1 tablespoon each of sumac, oil, lime juice, chopped parsley, and chopped mint

¼ cup crushed walnuts

1 teaspoon crushed coriander

½ teaspoon each of dried thyme and ground caraway

¼ teaspoon black pepper

½ clove of garlic, crushed (Kanz recipe says to add a small amount only)

Half lemon preserved in salt (see recipe), chopped into small pieces

About ¼ cup water


Combine the rub ingredients and smear the pieces of fish with it. Put the fish in a colander set above a bowl, and set aside for about an hour. When ready to fry, dust the fish pieces with flour, and fry them in hot oil. Brown them on both sides, and keep them in a colander to get rid of extra fat.

In a small pot, combine all the sumac sauce ingredients, there should be enough water to moisten the mix well. Add a bit more if needed. Let it boil, for 4 or 5 minutes. Taste it to see if it needs more salt.

Place the fried fish pieces on a platter, and pour the prepared sumac sauce all over them, and serve.

Laymūn Māliḥ ليمون مالح Lemon Preserved in Salt (Kanz Recipe 609)


During the time of the book of Kanz, such salted lemons were very popular, there are nine recipes for making and seasoning it in the book. They were enjoyed as a delicious relish with other foods, and also used as an ingredient in many of Kanz recipes.

6 lemons, washed thoroughly

About ¼ cup pickling salt

4 pieces of fresh ginger, size of an almond each

4 sprigs of parsley

¼ teaspoon saffron


Cut off both ends of four of the lemons, slit them like a cross, lengthwise, but do not separate the quarters. Stuff the slits with salt, and pack the lemons tightly in a container. Cover it, and set it aside for three days (room temperature).

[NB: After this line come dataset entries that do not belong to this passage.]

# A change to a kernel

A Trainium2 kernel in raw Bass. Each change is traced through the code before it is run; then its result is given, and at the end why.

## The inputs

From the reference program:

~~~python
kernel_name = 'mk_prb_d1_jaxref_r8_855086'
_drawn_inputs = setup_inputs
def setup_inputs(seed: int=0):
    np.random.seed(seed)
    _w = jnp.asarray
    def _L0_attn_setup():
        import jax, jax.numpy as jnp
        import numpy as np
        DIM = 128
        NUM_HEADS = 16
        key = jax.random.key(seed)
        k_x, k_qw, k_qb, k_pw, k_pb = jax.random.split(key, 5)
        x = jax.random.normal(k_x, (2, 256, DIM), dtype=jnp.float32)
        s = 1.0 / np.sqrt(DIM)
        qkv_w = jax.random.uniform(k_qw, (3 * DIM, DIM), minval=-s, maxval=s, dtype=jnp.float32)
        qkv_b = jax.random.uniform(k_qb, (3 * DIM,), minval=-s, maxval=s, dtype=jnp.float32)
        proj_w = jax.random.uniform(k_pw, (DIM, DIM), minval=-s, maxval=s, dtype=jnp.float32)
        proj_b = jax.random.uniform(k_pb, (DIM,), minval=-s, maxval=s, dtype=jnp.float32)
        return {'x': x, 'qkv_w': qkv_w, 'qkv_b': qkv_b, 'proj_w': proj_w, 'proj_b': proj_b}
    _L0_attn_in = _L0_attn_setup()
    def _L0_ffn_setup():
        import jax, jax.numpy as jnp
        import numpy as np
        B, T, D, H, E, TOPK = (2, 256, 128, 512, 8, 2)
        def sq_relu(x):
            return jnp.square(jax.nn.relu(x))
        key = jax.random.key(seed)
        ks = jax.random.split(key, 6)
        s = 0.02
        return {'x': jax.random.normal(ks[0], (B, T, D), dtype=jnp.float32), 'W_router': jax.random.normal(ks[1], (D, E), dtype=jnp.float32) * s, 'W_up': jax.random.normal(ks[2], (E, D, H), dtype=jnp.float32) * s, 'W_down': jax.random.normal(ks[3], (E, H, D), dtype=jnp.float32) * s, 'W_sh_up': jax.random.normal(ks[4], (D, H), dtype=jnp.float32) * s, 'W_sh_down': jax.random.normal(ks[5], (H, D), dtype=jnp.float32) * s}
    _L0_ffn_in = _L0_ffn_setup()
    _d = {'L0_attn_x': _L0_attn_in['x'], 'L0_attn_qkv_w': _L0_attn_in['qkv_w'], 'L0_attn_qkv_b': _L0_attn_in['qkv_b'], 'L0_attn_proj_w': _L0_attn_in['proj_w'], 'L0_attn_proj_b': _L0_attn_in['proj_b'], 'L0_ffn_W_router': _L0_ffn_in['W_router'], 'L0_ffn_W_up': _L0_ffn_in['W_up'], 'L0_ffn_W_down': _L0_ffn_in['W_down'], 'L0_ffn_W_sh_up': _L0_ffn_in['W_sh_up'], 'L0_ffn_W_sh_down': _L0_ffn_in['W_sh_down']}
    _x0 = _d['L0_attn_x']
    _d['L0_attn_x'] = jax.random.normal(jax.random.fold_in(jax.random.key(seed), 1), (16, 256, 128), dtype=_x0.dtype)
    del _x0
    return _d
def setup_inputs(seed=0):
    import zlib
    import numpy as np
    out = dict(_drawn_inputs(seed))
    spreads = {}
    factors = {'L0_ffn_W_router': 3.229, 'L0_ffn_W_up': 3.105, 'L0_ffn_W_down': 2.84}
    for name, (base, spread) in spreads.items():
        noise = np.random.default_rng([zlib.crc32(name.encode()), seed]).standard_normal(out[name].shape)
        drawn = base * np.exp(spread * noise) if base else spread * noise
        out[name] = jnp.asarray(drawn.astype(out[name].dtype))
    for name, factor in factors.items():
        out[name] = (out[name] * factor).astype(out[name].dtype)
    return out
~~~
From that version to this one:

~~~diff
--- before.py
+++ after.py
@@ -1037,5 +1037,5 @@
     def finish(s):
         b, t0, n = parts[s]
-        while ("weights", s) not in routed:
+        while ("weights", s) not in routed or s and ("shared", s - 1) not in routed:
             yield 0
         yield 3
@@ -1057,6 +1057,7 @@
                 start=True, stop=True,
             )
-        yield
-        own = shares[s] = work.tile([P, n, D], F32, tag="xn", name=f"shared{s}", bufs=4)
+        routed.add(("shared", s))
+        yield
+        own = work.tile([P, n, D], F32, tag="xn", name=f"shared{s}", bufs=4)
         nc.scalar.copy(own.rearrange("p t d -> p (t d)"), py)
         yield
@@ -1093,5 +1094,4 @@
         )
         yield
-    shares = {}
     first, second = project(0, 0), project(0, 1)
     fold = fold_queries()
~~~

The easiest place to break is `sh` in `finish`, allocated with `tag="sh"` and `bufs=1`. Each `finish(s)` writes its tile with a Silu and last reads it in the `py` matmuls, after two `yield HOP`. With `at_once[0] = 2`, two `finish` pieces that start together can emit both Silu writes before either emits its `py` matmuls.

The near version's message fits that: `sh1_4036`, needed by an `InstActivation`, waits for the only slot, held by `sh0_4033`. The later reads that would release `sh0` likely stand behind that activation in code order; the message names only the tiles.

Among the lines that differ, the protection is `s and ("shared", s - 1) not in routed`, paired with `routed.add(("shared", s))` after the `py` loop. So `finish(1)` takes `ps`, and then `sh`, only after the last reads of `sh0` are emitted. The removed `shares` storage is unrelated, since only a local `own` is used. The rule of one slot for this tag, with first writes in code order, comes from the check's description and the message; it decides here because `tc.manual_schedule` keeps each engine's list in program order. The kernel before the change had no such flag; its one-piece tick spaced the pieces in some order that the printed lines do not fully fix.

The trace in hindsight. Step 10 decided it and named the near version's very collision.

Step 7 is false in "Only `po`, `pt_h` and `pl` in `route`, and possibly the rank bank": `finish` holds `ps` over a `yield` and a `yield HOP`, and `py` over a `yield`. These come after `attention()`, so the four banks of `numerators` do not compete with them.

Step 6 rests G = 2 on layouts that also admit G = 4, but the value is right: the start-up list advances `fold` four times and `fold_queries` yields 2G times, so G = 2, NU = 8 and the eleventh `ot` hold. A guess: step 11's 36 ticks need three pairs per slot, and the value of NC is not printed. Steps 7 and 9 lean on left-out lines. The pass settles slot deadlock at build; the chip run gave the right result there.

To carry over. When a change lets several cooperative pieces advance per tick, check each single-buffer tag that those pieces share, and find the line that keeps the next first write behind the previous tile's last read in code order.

Take the lemons out of the container, and set aside the remaining liquid. Gently press them by hand to extract some of their juice, which is to be added to the set aside liquid. Discard all seeds. Stuff each lemon with a piece of ginger and a sprig of parsley. Pack them tightly in a container.

Extract the juice of the remaining two lemons, and add it to the set-aside juices. Add saffron to it, and pour it all over the lemons. There should be enough juice to cover the lemons completely, add more if needed.

Cover the container, and put it away, at room temperature, preferably in a dark place, for a week or so, and use. Refrigerate the remaining amount (as you will need it in several of the Kanz recipes, which I will be blogging about soon).

Takhlīl al-Shamār al-Akhḍar (Sweet and Sour Pickle of Fresh Fennel, Kanz recipe 591)

An unusual pickle, refreshingly sweet and sour, and scented with rosewater. The recipe recommends eating it after heavy meals because it aids digestion and dispels gastric winds.

1 bulb of fresh fennel, cut into medium pieces (use only the tender parts)

1 cup red wine vinegar

3 tablespoons sugar

¼ teaspoon of each of toasted whole seeds of coriander and caraway

A sprig of mint

1 teaspoon rosewater

Boil the cut fennel in wine vinegar until half-cooked. Drain it, and squeeze out extra moisture (keep the drained vinegar). Prepare the vinegar liquid as follows: Mix the remaining vinegar with sugar, toasted seeds, mint and rosewater.

Put the drained fennel in a container, and pour on it the prepared vinegar liquid. There should be enough to cover the fennel pieces. Cover the container, and set it aside for a week, at room temperature, and use. Refrigerate the remaining amount.